Posso dire la verità, una volta per tutte?
In fondo, i cagnari io li capisco!

Li schifo e li disprezzo, però li capisco: perché una cosa non esclude necessariamente l’altra.
Ripeto, NON quelli che importano dai canifici stranieri: quelli per me meriterebbero la galera e nient’altro.
Ma chi alleva nel cortile di casa, di straforo, non facendo una ricevuta che sia una e non pagando un centesimo di tasse; chi comincia con una razza perché la ama, ma poi già che c’è ce ne infila altre tre o quattro perché sono di moda; chi se ne infischia se un riproduttore sì, è un po’ displasico, “ma vince le gare di agility, quindi perché mi dovrei preoccupare?”  (perché succede); chi “lascia fare alla selezione naturale”” e se un cucciolo rimane un po’ indietro lo lascia crepare anziché spenderci 500 euro di veterinario (e poi magari vederlo morire ugualmente, perché succede anche questo); chi svezza i cuccioli con un po’ di scarti del macellaio tritati anziché con lo Starter che costa un botto, e ti dice che i suoi cuccioli sono sempre cresciuti tutti sani e vispi lo stesso (e magari è anche vero)… insomma, chi fa il cagnaro senza maltrattare e sfruttare nessuno, ma solo “sperando in bene” per quanto riguarda la salute, andando alla carlona sulla tipicità (tanto il cliente non se ne accorgerà mai, e lo dimostra il fatto che le Sciuremarie con le loro ciofeche al guinzaglio, se ti azzardi a dir loro che proprio tipicissime non sono, ti cavano gli occhi) e fregandosene altamente del carattere, tanto poi c’è sempre pronto il Guru a dire che la genetica sul carattere non conta niente, ma conta SOLO il modo in cui tu hai tirato su il cane… embe’, come si fa a non capire perché ha fatto una certa scelta?

Semmai c’è da chiedersi perché qualche pirla stia ancora lì a dannarsi per svolgere un lavoro tanto impegnativo (e costoso) quanto ignorato, bistrattato e addirittura insultato, in alcuni casi: perché poi vai a leggere le bacheche degli animalisti e scopri che scrivono “gli allevatori devono morire tutti, questi bastardi sfruttatori”.
Perché anche loro, come le Sciuremarie, non sono in grado di distinguere fra te e il cagnaro: solo che la Sciuramaria pensa solo al prezzo, mentre questi rischi che ti diano fuoco alla casa.
Già.
Chi ce lo fa fare?

Purtroppo (devo dire) ce lo fanno fare la passione, l’amore per i cani (l’amore vero, quello che mette il benessere del cane al di sopra di tutto il resto, guadagno compreso)… e a volte anche ragioni meno nobili, come la pura e semplice soddisfazione personale.
Io lo ammetto senza vergogna: quando un perfetto sconosciuto mi fermava per strada e mi chiedeva se il mio cane era del mio allevamento, “perché quei cani si riconoscevano ovunque” (e non sapeva che io ero io), godevo come un riccio.
Il benessere dei cani non c’entra un tubo con questa sensazione, però a me è sempre piaciuta tanto.
Ancora adesso, ogni tanto, mi capita di vedere la foto di un mio cane su un libro o su una rivista, e ri-godo come un riccio pensando: “Ma che bello che era”. E anche qui non c’entra l’amore… ma se vedessi un cane con il mio nome attaccato e dovessi pensare “ammazza che cesso”, credo che ci resterei proprio male.
Non so se Picasso provasse la stessa sensazione quando gli riusciva bene un quadro: però penso di sì…e non trovo che ci sia niente di male, dopotutto.
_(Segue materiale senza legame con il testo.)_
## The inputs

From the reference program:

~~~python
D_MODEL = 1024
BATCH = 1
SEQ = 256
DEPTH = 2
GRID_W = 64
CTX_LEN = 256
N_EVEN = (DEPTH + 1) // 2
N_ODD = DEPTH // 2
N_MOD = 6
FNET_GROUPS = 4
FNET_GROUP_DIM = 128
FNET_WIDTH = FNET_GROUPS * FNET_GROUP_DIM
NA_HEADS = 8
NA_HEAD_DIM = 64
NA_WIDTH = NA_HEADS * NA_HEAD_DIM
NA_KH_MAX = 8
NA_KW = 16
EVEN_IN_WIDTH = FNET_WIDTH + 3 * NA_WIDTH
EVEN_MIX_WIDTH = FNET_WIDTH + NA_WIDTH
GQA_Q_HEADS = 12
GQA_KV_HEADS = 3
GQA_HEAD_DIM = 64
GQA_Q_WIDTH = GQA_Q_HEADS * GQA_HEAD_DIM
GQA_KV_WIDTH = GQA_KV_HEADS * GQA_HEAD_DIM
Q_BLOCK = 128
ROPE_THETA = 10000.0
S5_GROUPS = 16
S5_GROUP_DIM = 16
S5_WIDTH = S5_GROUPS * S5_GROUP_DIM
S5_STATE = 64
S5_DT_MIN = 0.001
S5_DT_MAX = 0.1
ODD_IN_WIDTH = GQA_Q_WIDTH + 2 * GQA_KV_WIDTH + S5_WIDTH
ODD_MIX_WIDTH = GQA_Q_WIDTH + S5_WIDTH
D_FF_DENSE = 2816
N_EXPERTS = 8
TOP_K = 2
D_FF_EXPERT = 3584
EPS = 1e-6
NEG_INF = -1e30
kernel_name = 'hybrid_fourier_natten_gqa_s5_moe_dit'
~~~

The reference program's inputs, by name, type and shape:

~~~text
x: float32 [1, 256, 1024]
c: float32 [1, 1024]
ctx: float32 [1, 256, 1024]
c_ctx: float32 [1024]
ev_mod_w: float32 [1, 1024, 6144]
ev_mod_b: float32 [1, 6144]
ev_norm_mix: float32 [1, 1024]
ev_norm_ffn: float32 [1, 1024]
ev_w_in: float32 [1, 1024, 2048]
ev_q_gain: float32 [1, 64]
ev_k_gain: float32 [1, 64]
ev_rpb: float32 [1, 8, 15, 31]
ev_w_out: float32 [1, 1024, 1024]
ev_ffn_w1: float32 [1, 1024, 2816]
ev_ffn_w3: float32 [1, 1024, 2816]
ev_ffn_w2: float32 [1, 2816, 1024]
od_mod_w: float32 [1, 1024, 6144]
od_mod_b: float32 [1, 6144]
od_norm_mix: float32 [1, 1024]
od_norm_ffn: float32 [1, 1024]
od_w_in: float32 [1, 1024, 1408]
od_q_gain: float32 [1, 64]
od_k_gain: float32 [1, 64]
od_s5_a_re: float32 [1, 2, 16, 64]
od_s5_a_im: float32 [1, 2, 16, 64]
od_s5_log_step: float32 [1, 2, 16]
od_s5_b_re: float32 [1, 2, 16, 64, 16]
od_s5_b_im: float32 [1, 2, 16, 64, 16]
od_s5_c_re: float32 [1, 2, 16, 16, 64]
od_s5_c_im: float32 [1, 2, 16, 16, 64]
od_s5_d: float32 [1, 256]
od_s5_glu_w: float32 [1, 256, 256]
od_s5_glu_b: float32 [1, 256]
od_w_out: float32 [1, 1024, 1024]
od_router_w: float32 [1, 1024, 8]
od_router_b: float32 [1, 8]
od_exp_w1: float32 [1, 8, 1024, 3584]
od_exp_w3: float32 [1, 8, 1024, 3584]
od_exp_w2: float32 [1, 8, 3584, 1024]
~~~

Sempre che ci siano prima la passione e l’amore, un po’ di sano narcisismo non ha mai ammazzato nessuno.
Certo,  il pensiero che ci si debba attaccare solo a queste cose, per continuare ad allevare con serietà e professionalità, un po’ di angoscia me la fa venire. E il fatto che i cani allevati dai cagnari, per le Sciuremarie, siano Luois Vuitton identiche a quelle originali, anziché imitazioni tarocche, mi fa venire direttamente le bolle.
L’ENCI potrebbe/dovrebbe fare molto di più per aiutare la gente a capire e a distinguere: ma anche le Sciuremarie, magari, potrebbero fare un piccolo sforzo in più per informarsi da sole, visto che i mezzi ormai abbondano.
Resta il fatto che la cinofilia com’è oggi invita proprio caldamente al cagnaresimo spinto.
E se qualcosa non cambia, e non cambia drasticamente, temo che io continuerò a parlare di Allevatori seri come se fossero personaggi che si trovano ad ogni angolo…quando in realtà mi starò riferendo ad una specie in via di estinzione.

 

 

Articolo precedenteChi gioca al tiramolla… o è una spia, o è Davide Cardia
Articolo successivoIl VERO Standard del… Bracco italiano
Savonese, annata ‘53, cinofila da sempre e innamorata di tutta la natura, ha allevato per 25 anni (prima pastori tedeschi e poi siberian husky, con l'affisso "di Ferranietta") e addestrato cani, soprattutto da utilità e difesa. Si è occupata a lungo di cani con problemi comportamentali (in particolare aggressività). E' autrice di più di cento libri cinofili, ha curato la serie televisiva "I fedeli amici dell'uomo" ed è stata conduttrice del programma TV "Ti presento il cane", che ha preso il nome proprio da quella che era la sua rivista cartacea e che oggi è diventata una rivista online. Per diversi anni non ha più lavorato con i cani, mettendo a disposizione la propria esperienza solo attraverso questo sito e, occasionalmente, nel corso di stage e seminari. Ha tenuto diverse docenze in corsi ENCI ed ha collaborato alla stesura del corso per educatori cinofili del Centro Europeo di Formazione (riconosciuto ENCI-FCI), era inoltre professionista certificato FCC. A settembre 2013, non resistendo al "richiamo della foresta" (e soprattutto avendo trovato un campo in cui si lavorava in perfetta armonia con i suoi principi e metodi) era tornata ad occuparsi di addestramento presso il gruppo cinofilo Debù (www.gruppodebu.it) di Carignano (TO). Ci ha lasciato prematuramente nel maggio del 2016, ma i suoi scritti continuano a essere un punto di riferimento per molti neofiti e appassionati di cinofilia.

Potrebbero interessarti anche...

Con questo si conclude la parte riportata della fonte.